E foi assim que a Grande Mãe recebeu, sem alarde e disputa, o lugar de destaque que possui no Panteão, por saber obedecer, e igualmente, saber amar.

 

Aperfeiçoe-se Sempre

Oxaguian, Deus da Constante Criação, filho de Oxalufan, Pai-de-Todos, nunca perdia uma oportunidade de estimular o Progresso.

Em uma de suas constantes viagens, ele se deparou com uma grande, embora simples, construção, numa aldeia. Questionando aos trabalhadores, do que se tratava, foi respondido que era um castelo erguido em homenagem a Ogum, Deus da Guerra. E perguntando o que iriam fazer, agora que tinham terminado, o povo respondeu que descansaria e comemoraria.

“Seu Rei demorará a voltar. Ergam uma morada melhor, para seu Senhor, e meu Amigo.”

Dizendo isso, tocou com sua Espada (pois ele também é um Guerreiro) um dos muros, e o Castelo desmoronou por inteiro.
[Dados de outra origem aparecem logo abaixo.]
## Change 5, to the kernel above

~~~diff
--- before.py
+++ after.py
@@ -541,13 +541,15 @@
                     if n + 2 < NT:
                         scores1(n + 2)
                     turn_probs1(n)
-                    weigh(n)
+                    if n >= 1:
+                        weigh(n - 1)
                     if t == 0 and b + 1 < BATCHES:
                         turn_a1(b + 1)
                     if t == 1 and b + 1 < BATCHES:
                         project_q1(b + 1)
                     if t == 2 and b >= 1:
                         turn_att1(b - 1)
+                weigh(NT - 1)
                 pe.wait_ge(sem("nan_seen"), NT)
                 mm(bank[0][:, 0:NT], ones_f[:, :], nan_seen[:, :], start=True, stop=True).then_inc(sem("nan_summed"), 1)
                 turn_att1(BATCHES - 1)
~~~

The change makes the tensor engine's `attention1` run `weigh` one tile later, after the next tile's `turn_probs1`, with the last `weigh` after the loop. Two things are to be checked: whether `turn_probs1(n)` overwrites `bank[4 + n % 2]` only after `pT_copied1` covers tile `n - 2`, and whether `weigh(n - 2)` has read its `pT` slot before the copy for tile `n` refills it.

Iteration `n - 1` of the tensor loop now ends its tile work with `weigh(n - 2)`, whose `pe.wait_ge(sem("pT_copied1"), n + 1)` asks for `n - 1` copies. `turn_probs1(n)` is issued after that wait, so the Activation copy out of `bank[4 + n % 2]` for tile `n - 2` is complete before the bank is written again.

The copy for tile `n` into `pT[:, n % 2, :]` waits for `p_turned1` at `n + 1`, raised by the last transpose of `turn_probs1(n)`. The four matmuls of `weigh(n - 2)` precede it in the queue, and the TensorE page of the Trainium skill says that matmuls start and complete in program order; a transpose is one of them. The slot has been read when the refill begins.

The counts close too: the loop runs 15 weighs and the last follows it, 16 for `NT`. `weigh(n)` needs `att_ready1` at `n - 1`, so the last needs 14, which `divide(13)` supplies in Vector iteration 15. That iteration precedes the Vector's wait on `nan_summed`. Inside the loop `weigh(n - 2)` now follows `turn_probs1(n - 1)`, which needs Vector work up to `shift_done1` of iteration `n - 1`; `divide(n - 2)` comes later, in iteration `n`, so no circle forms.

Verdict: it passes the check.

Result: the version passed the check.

O povo olhou espantado para o gesto do Deus. Mas arregaçou as mangas, e começou a construção novamente, enquanto Oxaguian partia.

Tempos depois, o Deus retornou para a aldeia dos Construtores, e viu o novo Castelo. Era maior, e um pouco mais elaborado.
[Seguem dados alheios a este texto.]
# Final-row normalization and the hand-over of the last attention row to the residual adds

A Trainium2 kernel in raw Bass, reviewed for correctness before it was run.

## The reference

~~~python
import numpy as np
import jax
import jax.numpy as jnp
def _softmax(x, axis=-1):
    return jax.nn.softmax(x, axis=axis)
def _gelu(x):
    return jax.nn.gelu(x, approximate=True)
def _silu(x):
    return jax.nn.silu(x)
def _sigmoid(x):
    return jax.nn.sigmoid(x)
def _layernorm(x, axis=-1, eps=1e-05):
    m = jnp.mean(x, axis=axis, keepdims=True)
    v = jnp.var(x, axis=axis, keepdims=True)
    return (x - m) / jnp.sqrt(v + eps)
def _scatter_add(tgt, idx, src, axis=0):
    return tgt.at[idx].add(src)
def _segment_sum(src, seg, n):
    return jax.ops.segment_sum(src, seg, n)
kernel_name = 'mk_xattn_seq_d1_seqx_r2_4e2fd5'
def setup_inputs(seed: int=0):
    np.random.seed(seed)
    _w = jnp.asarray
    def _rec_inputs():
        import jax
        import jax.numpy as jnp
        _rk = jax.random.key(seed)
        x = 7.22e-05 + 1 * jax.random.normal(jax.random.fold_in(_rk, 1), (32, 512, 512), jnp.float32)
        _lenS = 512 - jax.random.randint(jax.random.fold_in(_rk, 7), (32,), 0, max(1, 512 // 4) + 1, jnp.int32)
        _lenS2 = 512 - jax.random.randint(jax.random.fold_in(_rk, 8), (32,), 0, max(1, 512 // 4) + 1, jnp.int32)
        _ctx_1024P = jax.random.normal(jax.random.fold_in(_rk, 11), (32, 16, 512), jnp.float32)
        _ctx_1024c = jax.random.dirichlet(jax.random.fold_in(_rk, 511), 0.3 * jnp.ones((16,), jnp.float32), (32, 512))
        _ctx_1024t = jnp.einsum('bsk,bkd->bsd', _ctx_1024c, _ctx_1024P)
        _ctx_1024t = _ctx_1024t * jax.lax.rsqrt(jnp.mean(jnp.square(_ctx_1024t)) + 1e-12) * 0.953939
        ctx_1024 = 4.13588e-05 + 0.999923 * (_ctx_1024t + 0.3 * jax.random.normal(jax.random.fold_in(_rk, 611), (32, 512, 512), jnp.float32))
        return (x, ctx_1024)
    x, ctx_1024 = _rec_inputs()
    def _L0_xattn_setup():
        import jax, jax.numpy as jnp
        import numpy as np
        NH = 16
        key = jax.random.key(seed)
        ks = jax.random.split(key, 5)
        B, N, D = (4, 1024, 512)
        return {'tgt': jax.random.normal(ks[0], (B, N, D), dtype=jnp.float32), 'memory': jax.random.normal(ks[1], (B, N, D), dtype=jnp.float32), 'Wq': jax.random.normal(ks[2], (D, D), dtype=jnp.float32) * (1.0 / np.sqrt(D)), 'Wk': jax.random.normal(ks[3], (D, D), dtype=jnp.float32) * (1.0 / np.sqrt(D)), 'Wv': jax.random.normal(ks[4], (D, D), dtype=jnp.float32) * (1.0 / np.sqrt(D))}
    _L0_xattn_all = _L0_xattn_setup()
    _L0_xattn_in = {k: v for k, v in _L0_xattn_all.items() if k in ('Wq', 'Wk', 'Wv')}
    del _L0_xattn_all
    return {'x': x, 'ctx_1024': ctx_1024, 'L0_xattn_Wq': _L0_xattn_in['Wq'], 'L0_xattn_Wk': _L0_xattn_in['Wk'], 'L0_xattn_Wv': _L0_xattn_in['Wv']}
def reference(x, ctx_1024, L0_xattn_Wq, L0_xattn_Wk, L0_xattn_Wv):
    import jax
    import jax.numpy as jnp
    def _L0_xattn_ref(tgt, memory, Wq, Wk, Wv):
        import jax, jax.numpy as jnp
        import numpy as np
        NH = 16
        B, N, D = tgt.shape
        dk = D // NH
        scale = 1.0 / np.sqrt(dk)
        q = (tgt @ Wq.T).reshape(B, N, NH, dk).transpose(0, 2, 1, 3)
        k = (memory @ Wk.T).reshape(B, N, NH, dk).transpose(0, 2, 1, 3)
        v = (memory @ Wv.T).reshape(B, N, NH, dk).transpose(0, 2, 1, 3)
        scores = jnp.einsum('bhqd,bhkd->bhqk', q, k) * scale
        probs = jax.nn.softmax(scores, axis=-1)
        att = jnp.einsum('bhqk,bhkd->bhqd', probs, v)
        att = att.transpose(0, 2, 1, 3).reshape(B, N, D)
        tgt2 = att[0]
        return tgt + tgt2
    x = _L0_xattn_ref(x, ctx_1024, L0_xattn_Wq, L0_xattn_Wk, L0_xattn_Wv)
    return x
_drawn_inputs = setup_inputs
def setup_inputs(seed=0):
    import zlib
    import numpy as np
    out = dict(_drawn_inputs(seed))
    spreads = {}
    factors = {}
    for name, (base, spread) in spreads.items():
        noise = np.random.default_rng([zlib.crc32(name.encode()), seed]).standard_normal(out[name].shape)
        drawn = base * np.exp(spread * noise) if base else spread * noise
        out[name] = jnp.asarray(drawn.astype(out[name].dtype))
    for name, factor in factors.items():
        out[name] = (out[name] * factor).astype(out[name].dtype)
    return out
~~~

Oxaguian questionou ao povo, e como recebeu as mesmas respostas, destruiu a obra, dizendo a eles que fizessem uma ainda melhor.

O Guerreiro de Branco retornou muitas vezes, até que enfim, chegou até a aldeia, e ela estava totalmente transformada. As reconstruções fizeram com que o povo melhorasse suas técnicas, que passaram a ser usadas também nas residências comuns, e, mais importante ainda, não parassem mais de aprimorá-las.
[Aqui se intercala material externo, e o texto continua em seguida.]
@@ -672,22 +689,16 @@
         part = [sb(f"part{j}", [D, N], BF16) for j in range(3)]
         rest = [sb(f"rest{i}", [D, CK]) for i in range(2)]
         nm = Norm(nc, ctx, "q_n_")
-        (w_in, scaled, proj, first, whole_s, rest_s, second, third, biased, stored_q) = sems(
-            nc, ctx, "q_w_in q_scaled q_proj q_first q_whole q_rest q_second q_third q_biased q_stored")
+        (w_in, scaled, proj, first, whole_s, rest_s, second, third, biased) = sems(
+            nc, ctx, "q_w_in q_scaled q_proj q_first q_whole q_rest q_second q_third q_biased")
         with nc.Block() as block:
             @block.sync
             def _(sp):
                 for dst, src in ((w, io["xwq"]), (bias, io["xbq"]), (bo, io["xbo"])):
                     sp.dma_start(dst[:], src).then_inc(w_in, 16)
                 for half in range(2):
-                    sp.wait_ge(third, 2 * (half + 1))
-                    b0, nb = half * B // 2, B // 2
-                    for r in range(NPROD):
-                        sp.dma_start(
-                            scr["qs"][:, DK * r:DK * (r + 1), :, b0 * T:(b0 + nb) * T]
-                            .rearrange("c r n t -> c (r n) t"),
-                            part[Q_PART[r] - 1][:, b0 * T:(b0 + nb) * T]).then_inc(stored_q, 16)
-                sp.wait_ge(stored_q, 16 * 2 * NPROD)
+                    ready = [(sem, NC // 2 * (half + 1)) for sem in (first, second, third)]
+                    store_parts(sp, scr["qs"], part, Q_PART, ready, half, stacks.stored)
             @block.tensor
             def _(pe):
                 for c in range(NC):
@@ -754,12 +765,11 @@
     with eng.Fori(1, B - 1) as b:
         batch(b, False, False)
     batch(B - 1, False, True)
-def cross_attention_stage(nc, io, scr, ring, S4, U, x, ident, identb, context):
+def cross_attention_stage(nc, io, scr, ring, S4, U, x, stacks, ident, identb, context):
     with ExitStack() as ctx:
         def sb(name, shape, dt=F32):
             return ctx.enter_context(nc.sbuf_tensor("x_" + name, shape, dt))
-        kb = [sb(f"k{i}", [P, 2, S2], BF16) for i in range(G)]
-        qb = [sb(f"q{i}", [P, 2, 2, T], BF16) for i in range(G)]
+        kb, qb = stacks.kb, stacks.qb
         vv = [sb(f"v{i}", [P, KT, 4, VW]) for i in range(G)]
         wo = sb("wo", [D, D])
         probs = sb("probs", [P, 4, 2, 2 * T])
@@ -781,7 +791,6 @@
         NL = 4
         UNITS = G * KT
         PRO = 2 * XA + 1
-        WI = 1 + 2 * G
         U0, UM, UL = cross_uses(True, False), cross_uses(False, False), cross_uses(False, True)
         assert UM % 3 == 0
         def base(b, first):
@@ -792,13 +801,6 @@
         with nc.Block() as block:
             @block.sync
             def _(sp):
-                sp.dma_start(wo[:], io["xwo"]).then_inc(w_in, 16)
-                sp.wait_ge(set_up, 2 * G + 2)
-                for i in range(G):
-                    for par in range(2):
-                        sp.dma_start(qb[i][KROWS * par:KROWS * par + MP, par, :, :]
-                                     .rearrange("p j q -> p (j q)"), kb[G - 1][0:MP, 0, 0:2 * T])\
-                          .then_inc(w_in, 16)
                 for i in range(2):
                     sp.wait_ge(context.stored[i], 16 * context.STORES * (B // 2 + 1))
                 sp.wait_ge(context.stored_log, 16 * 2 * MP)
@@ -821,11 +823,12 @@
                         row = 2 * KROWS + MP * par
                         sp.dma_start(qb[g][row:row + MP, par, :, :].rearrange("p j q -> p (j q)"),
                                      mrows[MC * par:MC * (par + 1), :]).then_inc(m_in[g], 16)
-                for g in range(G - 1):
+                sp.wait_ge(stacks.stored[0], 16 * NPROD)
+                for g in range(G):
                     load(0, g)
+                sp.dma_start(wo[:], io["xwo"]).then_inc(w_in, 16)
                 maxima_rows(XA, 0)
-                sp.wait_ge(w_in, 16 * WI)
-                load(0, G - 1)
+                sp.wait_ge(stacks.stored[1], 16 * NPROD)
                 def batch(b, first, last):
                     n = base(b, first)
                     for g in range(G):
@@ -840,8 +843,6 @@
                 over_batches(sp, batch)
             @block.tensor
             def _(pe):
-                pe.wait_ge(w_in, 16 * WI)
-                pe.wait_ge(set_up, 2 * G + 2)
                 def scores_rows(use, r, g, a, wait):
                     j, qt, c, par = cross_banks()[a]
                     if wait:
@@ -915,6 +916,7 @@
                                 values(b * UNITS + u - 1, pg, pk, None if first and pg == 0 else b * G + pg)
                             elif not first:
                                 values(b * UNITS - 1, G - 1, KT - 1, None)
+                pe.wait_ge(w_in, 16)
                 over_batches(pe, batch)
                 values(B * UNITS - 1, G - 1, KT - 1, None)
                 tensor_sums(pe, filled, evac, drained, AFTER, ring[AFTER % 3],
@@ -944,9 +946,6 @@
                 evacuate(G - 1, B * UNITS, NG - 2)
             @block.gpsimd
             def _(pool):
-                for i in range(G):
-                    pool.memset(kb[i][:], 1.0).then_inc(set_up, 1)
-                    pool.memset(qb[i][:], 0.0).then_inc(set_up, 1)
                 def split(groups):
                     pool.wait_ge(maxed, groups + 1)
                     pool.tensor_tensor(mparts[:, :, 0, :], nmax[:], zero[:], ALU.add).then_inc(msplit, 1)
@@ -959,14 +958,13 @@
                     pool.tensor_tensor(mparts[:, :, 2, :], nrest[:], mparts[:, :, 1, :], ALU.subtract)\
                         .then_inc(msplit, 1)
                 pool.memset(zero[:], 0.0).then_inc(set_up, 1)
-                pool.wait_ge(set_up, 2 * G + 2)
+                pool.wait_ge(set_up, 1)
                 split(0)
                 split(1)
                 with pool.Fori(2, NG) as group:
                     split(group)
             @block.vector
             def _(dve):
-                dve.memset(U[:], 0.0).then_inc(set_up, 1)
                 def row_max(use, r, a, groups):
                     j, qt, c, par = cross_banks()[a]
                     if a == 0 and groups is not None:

Oxaguian estava satisfeito. Tinha ensinado para aquela aldeia, que a ociosidade é incompatível com a excelência.

 

O Mérito é que Valida o Poder

O Pai-de-Todos tinha uma perturbação em meio aos Deuses, que não podia permitir que continuasse.

Chegou ao conhecimento de Oxalufan, Deus Criador da Humanidade, e o mais velho do Panteão, que Bara, o Mensageiro, estava alegando que era o Mais Antigo. E diante do Pai-de-Todos, foi chamado a se explicar.

Bara manteve jocosamente a sua declaração, mesmo com o Pai-de-Todos lembrando aos presentes, que isso era um absurdo, posto que ele já existia, quando Bara foi criado.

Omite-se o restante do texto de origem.